- Prompt: Reproduce the entries below exactly, but only from the line containing "- DVE: new initial" to the line containing "- Host: puts", inclusive.

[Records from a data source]
--*--

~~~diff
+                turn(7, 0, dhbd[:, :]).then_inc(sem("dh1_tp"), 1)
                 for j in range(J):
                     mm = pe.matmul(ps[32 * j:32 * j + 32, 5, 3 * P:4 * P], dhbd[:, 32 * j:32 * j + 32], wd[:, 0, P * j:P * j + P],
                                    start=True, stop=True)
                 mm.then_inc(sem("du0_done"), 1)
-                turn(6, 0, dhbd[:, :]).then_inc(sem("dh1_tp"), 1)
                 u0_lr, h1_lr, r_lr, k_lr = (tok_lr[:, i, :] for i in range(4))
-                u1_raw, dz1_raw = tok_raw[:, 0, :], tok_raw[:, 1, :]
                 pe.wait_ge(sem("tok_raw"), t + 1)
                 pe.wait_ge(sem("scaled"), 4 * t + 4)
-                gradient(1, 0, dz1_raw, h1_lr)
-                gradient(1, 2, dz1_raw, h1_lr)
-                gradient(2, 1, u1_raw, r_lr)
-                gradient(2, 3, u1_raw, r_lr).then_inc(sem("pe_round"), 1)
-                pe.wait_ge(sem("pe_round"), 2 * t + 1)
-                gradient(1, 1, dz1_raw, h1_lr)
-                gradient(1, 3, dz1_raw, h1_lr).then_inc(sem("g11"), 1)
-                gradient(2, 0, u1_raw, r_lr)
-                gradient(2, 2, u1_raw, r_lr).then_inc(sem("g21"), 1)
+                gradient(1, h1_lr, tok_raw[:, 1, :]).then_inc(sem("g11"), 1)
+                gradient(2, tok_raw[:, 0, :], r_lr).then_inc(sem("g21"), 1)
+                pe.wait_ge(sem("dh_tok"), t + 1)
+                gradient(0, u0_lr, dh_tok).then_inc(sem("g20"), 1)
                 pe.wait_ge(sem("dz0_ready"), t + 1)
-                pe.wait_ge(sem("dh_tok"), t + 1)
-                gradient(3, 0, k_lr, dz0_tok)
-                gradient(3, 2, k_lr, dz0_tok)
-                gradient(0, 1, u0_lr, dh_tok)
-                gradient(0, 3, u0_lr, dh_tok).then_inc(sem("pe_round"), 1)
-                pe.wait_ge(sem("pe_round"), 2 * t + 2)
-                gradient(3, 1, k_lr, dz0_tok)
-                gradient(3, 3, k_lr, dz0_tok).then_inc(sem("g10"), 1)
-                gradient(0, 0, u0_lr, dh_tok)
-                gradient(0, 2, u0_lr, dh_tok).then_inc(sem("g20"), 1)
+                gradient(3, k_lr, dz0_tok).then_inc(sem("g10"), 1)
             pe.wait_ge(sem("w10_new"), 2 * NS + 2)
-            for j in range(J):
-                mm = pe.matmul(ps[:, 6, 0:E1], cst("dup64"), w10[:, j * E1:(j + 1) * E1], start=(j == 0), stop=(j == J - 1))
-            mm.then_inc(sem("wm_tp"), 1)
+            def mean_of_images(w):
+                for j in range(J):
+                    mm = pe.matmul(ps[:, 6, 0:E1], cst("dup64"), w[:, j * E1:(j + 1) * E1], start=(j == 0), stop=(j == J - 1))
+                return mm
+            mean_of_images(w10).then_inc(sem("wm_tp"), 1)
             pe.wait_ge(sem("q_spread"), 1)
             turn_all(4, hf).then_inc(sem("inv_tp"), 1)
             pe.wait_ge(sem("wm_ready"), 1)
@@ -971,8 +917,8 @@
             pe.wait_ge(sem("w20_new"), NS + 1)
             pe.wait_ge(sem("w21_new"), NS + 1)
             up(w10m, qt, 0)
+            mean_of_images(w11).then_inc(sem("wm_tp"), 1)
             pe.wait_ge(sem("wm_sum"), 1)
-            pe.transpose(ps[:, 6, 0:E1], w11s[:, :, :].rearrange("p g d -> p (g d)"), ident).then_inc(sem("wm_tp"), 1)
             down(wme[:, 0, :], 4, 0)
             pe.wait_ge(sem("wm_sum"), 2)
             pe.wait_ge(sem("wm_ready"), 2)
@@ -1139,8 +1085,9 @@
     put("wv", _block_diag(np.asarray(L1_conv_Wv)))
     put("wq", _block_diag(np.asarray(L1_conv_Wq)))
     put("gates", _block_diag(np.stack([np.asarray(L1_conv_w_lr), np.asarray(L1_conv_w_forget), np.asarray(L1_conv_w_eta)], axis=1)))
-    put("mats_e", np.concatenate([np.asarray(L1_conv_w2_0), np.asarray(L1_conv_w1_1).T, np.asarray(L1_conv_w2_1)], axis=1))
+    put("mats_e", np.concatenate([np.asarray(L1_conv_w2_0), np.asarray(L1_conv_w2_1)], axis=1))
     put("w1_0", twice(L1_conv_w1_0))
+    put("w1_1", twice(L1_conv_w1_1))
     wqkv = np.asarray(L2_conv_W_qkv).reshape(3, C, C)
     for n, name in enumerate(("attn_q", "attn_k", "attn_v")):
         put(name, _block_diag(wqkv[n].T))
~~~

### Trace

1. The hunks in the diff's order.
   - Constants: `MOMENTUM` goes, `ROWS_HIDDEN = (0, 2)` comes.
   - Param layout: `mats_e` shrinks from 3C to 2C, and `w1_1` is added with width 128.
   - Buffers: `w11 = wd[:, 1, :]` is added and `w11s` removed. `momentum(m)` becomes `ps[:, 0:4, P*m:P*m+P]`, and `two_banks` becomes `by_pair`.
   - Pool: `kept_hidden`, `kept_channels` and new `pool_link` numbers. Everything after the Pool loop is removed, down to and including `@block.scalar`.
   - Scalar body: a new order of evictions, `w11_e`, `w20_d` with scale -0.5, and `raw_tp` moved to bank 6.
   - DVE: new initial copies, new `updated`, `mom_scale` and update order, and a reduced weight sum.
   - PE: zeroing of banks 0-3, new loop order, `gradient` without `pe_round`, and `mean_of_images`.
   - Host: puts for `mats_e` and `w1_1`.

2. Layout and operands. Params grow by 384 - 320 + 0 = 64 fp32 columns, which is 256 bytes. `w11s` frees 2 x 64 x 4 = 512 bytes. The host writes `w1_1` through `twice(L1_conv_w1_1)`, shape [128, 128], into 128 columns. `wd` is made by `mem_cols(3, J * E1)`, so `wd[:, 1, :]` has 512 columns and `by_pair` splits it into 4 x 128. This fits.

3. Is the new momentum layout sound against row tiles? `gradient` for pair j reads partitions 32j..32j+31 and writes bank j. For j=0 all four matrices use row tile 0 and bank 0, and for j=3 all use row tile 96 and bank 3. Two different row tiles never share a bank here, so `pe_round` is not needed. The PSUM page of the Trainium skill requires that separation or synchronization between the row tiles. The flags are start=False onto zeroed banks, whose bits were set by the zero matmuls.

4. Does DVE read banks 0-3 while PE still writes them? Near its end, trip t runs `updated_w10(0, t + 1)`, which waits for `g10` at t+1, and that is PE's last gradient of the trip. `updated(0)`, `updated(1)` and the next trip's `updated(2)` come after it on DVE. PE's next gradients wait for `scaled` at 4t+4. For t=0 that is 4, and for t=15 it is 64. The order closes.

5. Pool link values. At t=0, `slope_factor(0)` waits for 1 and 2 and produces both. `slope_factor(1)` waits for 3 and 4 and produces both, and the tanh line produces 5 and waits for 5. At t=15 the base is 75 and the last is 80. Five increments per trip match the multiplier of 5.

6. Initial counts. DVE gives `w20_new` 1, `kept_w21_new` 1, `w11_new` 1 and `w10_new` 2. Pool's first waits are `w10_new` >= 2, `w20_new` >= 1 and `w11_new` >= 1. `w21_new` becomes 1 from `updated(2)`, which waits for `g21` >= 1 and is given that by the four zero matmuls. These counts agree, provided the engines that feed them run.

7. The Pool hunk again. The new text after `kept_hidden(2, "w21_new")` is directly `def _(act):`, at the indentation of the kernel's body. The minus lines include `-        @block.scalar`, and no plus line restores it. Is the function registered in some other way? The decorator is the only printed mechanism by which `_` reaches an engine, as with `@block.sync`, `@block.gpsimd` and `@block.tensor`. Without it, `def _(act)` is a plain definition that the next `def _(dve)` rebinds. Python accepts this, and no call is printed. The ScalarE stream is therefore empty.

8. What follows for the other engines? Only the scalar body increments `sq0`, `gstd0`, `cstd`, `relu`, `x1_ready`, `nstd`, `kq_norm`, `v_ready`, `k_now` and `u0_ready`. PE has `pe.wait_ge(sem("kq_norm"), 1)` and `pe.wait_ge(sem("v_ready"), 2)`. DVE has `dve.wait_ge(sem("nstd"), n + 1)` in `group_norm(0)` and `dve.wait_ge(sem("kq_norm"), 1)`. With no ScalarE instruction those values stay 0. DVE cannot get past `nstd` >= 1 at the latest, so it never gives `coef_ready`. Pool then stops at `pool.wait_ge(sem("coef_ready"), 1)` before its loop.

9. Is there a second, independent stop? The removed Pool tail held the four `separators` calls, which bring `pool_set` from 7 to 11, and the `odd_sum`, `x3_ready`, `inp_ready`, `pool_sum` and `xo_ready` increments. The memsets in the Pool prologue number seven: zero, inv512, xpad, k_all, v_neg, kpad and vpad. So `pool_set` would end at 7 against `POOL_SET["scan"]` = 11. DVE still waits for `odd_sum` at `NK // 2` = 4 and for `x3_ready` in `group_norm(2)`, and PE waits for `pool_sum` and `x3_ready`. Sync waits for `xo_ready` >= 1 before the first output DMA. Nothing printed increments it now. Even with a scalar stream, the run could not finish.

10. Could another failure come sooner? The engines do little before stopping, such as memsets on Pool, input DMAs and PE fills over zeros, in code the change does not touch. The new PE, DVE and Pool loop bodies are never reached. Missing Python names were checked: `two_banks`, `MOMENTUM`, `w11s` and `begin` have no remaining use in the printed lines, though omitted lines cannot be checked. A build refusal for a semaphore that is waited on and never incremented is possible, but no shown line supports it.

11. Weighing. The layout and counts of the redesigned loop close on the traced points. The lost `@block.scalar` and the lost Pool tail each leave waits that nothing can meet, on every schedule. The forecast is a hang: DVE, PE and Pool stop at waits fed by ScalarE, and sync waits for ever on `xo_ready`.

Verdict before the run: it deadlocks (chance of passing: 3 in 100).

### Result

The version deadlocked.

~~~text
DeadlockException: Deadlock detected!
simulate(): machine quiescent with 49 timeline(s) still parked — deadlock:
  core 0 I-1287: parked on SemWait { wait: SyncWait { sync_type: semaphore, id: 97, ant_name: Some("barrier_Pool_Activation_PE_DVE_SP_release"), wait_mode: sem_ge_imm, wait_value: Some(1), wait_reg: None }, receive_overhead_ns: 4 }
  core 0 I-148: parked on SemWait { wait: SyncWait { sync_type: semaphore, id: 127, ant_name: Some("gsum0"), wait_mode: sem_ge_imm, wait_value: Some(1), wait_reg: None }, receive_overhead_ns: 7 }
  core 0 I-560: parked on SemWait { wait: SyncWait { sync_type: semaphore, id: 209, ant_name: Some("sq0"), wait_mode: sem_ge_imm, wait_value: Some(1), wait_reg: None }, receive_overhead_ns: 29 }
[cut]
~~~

--*--

- Written solution:
   - DVE: new initial copies, new `updated`, `mom_scale` and update order, and a reduced weight sum.
   - PE: zeroing of banks 0-3, new loop order, `gradient` without `pe_round`, and `mean_of_images`.
   - Host: puts for `mats_e` and `w1_1`.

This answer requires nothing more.